Entity matchers overview
Entity matchers are used to find various data in text. For example, you can use them to find dates, numbers, emails, and so on. This enables you to:
- Detect if a text contains certain data
- Extract structured data from unstructured text
- Mask out swear words, phone numbers, and other sensitive data
- Pseudonymize data for GDPR compliance
Masking
You can use entity matchers to mask out certain words or phrases. For example, you can mask out swear words, phone numbers, or other sensitive data. You can enable masking and set the replacement value when you add a matcher to your project.

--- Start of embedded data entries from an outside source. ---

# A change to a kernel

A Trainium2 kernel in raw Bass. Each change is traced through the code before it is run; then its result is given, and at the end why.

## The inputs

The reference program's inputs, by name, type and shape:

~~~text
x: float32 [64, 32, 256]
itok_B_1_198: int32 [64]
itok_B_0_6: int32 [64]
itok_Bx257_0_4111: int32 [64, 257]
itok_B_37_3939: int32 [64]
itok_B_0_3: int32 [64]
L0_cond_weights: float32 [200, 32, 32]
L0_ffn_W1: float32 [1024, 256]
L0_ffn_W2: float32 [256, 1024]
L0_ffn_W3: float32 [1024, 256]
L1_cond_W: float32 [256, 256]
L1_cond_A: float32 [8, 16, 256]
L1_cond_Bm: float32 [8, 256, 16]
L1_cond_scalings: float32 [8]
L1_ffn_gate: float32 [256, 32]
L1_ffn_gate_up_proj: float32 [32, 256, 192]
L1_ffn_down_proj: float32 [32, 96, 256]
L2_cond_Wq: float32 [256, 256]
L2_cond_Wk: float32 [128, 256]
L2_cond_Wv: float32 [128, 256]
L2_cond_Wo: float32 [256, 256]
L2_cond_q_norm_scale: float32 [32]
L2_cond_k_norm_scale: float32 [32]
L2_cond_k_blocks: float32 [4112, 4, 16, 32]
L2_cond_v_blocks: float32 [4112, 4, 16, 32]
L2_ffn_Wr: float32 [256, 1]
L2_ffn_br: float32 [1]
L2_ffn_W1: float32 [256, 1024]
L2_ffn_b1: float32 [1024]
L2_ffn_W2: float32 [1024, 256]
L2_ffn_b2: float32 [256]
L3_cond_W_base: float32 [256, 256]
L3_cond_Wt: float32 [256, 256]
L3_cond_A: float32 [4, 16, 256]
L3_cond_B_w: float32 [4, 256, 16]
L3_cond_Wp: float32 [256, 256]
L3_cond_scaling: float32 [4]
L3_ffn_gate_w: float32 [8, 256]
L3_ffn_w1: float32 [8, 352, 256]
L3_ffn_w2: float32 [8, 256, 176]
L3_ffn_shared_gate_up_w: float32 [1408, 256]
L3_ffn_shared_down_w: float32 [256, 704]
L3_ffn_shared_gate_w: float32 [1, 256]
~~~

When masking is enabled the content
field of the text moderation response will the modified text, the original
field will contain the original text. The content_moderated
field will indicate whether the content differs from the original text.
Detection levels
For most matchers you can set the detection level. This determines how strict the matcher should be.
Level | Description |
---|---|
NORMAL | Detect values that are spelled and formatted correctly. |
SUSPICIOUS | Also detect values that are mispelled or obfuscated. |
PARANOID | Also detect values even if somewhat unsure about correctness. |
Response signature
All matcher models have the same response signature:
The detection level used for the match.
Whether the matcher found a match.
An array of all the matches found.
An array of objects with the components of each match. For example, for a name matcher, the components would be the first and last name.